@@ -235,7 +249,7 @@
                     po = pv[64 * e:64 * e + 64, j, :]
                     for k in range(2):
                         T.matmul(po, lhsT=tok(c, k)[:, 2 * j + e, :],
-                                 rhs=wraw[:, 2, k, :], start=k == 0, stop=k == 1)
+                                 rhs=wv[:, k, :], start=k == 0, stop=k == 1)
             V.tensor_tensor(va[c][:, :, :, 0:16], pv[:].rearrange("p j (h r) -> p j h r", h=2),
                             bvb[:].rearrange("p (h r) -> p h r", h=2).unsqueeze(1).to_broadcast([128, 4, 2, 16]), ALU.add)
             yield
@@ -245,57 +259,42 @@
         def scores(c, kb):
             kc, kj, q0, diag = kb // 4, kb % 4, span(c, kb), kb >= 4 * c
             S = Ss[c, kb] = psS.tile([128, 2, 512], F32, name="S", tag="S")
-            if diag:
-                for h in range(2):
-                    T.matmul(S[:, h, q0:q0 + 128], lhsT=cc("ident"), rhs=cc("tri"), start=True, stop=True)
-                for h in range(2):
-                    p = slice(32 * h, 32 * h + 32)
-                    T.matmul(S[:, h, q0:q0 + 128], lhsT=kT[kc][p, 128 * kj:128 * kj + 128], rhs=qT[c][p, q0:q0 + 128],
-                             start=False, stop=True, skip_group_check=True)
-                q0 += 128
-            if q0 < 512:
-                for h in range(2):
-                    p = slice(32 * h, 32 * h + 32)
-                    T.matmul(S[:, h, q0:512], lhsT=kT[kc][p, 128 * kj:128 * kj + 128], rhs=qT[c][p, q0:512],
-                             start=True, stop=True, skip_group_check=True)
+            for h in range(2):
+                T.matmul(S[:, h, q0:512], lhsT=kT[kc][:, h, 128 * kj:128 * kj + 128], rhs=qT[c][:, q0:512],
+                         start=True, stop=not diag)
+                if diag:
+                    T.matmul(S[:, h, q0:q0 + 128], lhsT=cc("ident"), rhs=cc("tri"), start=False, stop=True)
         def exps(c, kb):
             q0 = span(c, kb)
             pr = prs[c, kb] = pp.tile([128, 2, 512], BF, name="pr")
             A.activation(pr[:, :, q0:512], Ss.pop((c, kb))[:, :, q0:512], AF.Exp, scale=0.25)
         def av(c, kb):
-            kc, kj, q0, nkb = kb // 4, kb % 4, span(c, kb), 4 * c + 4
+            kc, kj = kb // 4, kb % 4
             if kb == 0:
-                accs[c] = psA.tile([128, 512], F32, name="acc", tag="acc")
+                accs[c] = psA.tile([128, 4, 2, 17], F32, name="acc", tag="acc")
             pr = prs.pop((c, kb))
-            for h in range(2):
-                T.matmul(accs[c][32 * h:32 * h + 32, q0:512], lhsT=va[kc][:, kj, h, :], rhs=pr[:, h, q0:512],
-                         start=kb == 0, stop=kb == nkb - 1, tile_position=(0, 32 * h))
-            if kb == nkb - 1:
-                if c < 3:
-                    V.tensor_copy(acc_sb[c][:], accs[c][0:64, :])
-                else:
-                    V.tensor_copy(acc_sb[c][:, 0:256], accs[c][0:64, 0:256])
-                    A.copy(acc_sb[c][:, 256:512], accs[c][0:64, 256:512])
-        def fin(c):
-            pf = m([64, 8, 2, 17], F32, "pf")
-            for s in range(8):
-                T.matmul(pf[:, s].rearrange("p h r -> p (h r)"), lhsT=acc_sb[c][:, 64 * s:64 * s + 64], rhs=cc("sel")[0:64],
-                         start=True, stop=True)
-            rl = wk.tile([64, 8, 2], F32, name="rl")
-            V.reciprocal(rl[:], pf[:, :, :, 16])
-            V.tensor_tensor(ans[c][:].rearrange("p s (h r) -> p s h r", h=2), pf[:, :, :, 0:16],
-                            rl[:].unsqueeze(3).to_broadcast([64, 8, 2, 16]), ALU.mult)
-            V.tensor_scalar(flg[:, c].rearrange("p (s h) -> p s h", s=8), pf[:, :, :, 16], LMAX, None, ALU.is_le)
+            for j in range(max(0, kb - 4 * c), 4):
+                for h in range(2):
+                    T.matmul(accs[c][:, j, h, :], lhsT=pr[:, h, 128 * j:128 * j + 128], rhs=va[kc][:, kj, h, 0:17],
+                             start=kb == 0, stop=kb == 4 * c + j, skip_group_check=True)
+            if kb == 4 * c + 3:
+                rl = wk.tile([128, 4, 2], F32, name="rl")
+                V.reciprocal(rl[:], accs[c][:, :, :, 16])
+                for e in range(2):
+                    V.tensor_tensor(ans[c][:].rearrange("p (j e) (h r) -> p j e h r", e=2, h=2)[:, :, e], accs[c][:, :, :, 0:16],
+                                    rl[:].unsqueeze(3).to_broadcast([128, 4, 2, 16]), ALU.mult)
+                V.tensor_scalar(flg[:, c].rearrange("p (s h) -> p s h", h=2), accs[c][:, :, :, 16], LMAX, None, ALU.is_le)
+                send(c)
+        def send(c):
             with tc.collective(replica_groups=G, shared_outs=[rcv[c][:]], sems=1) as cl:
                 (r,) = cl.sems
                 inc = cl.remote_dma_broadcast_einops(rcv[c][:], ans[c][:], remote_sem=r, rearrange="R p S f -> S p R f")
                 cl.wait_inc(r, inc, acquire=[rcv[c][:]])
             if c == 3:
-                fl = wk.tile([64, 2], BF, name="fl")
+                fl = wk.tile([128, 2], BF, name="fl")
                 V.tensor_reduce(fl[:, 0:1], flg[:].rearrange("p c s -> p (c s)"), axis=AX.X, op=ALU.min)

────────

Activity:
Write out the whole listing again. Match it word for word.

Your solution:
@@ -235,7 +249,7 @@
                     po = pv[64 * e:64 * e + 64, j, :]
                     for k in range(2):
                         T.matmul(po, lhsT=tok(c, k)[:, 2 * j + e, :],
-                                 rhs=wraw[:, 2, k, :], start=k == 0, stop=k == 1)
+                                 rhs=wv[:, k, :], start=k == 0, stop=k == 1)
             V.tensor_tensor(va[c][:, :, :, 0:16], pv[:].rearrange("p j (h r) -> p j h r", h=2),
                             bvb[:].rearrange("p (h r) -> p h r", h=2).unsqueeze(1).to_broadcast([128, 4, 2, 16]), ALU.add)
             yield
@@ -245,57 +259,42 @@
         def scores(c, kb):
             kc, kj, q0, diag = kb // 4, kb % 4, span(c, kb), kb >= 4 * c
             S = Ss[c, kb] = psS.tile([128, 2, 512], F32, name="S", tag="S")
-            if diag:
-                for h in range(2):
-                    T.matmul(S[:, h, q0:q0 + 128], lhsT=cc("ident"), rhs=cc("tri"), start=True, stop=True)
-                for h in range(2):
-                    p = slice(32 * h, 32 * h + 32)
-                    T.matmul(S[:, h, q0:q0 + 128], lhsT=kT[kc][p, 128 * kj:128 * kj + 128], rhs=qT[c][p, q0:q0 + 128],
-                             start=False, stop=True, skip_group_check=True)
-                q0 += 128
-            if q0 < 512:
-                for h in range(2):
-                    p = slice(32 * h, 32 * h + 32)
-                    T.matmul(S[:, h, q0:512], lhsT=kT[kc][p, 128 * kj:128 * kj + 128], rhs=qT[c][p, q0:512],
-                             start=True, stop=True, skip_group_check=True)
+            for h in range(2):
+                T.matmul(S[:, h, q0:512], lhsT=kT[kc][:, h, 128 * kj:128 * kj + 128], rhs=qT[c][:, q0:512],
+                         start=True, stop=not diag)
+                if diag:
+                    T.matmul(S[:, h, q0:q0 + 128], lhsT=cc("ident"), rhs=cc("tri"), start=False, stop=True)
         def exps(c, kb):
             q0 = span(c, kb)
             pr = prs[c, kb] = pp.tile([128, 2, 512], BF, name="pr")
             A.activation(pr[:, :, q0:512], Ss.pop((c, kb))[:, :, q0:512], AF.Exp, scale=0.25)
         def av(c, kb):
-            kc, kj, q0, nkb = kb // 4, kb % 4, span(c, kb), 4 * c + 4
+            kc, kj = kb // 4, kb % 4
             if kb == 0:
-                accs[c] = psA.tile([128, 512], F32, name="acc", tag="acc")
+                accs[c] = psA.tile([128, 4, 2, 17], F32, name="acc", tag="acc")
             pr = prs.pop((c, kb))
-            for h in range(2):
-                T.matmul(accs[c][32 * h:32 * h + 32, q0:512], lhsT=va[kc][:, kj, h, :], rhs=pr[:, h, q0:512],
-                         start=kb == 0, stop=kb == nkb - 1, tile_position=(0, 32 * h))
-            if kb == nkb - 1:
-                if c < 3:
-                    V.tensor_copy(acc_sb[c][:], accs[c][0:64, :])
-                else:
-                    V.tensor_copy(acc_sb[c][:, 0:256], accs[c][0:64, 0:256])
-                    A.copy(acc_sb[c][:, 256:512], accs[c][0:64, 256:512])
-        def fin(c):
-            pf = m([64, 8, 2, 17], F32, "pf")
-            for s in range(8):
-                T.matmul(pf[:, s].rearrange("p h r -> p (h r)"), lhsT=acc_sb[c][:, 64 * s:64 * s + 64], rhs=cc("sel")[0:64],
-                         start=True, stop=True)
-            rl = wk.tile([64, 8, 2], F32, name="rl")
-            V.reciprocal(rl[:], pf[:, :, :, 16])
-            V.tensor_tensor(ans[c][:].rearrange("p s (h r) -> p s h r", h=2), pf[:, :, :, 0:16],
-                            rl[:].unsqueeze(3).to_broadcast([64, 8, 2, 16]), ALU.mult)
-            V.tensor_scalar(flg[:, c].rearrange("p (s h) -> p s h", s=8), pf[:, :, :, 16], LMAX, None, ALU.is_le)
+            for j in range(max(0, kb - 4 * c), 4):
+                for h in range(2):
+                    T.matmul(accs[c][:, j, h, :], lhsT=pr[:, h, 128 * j:128 * j + 128], rhs=va[kc][:, kj, h, 0:17],
+                             start=kb == 0, stop=kb == 4 * c + j, skip_group_check=True)
+            if kb == 4 * c + 3:
+                rl = wk.tile([128, 4, 2], F32, name="rl")
+                V.reciprocal(rl[:], accs[c][:, :, :, 16])
+                for e in range(2):
+                    V.tensor_tensor(ans[c][:].rearrange("p (j e) (h r) -> p j e h r", e=2, h=2)[:, :, e], accs[c][:, :, :, 0:16],
+                                    rl[:].unsqueeze(3).to_broadcast([128, 4, 2, 16]), ALU.mult)
+                V.tensor_scalar(flg[:, c].rearrange("p (s h) -> p s h", h=2), accs[c][:, :, :, 16], LMAX, None, ALU.is_le)
+                send(c)
+        def send(c):
             with tc.collective(replica_groups=G, shared_outs=[rcv[c][:]], sems=1) as cl:
                 (r,) = cl.sems
                 inc = cl.remote_dma_broadcast_einops(rcv[c][:], ans[c][:], remote_sem=r, rearrange="R p S f -> S p R f")
                 cl.wait_inc(r, inc, acquire=[rcv[c][:]])
             if c == 3:
-                fl = wk.tile([64, 2], BF, name="fl")
+                fl = wk.tile([128, 2], BF, name="fl")
                 V.tensor_reduce(fl[:, 0:1], flg[:].rearrange("p c s -> p (c s)"), axis=AX.X, op=ALU.min)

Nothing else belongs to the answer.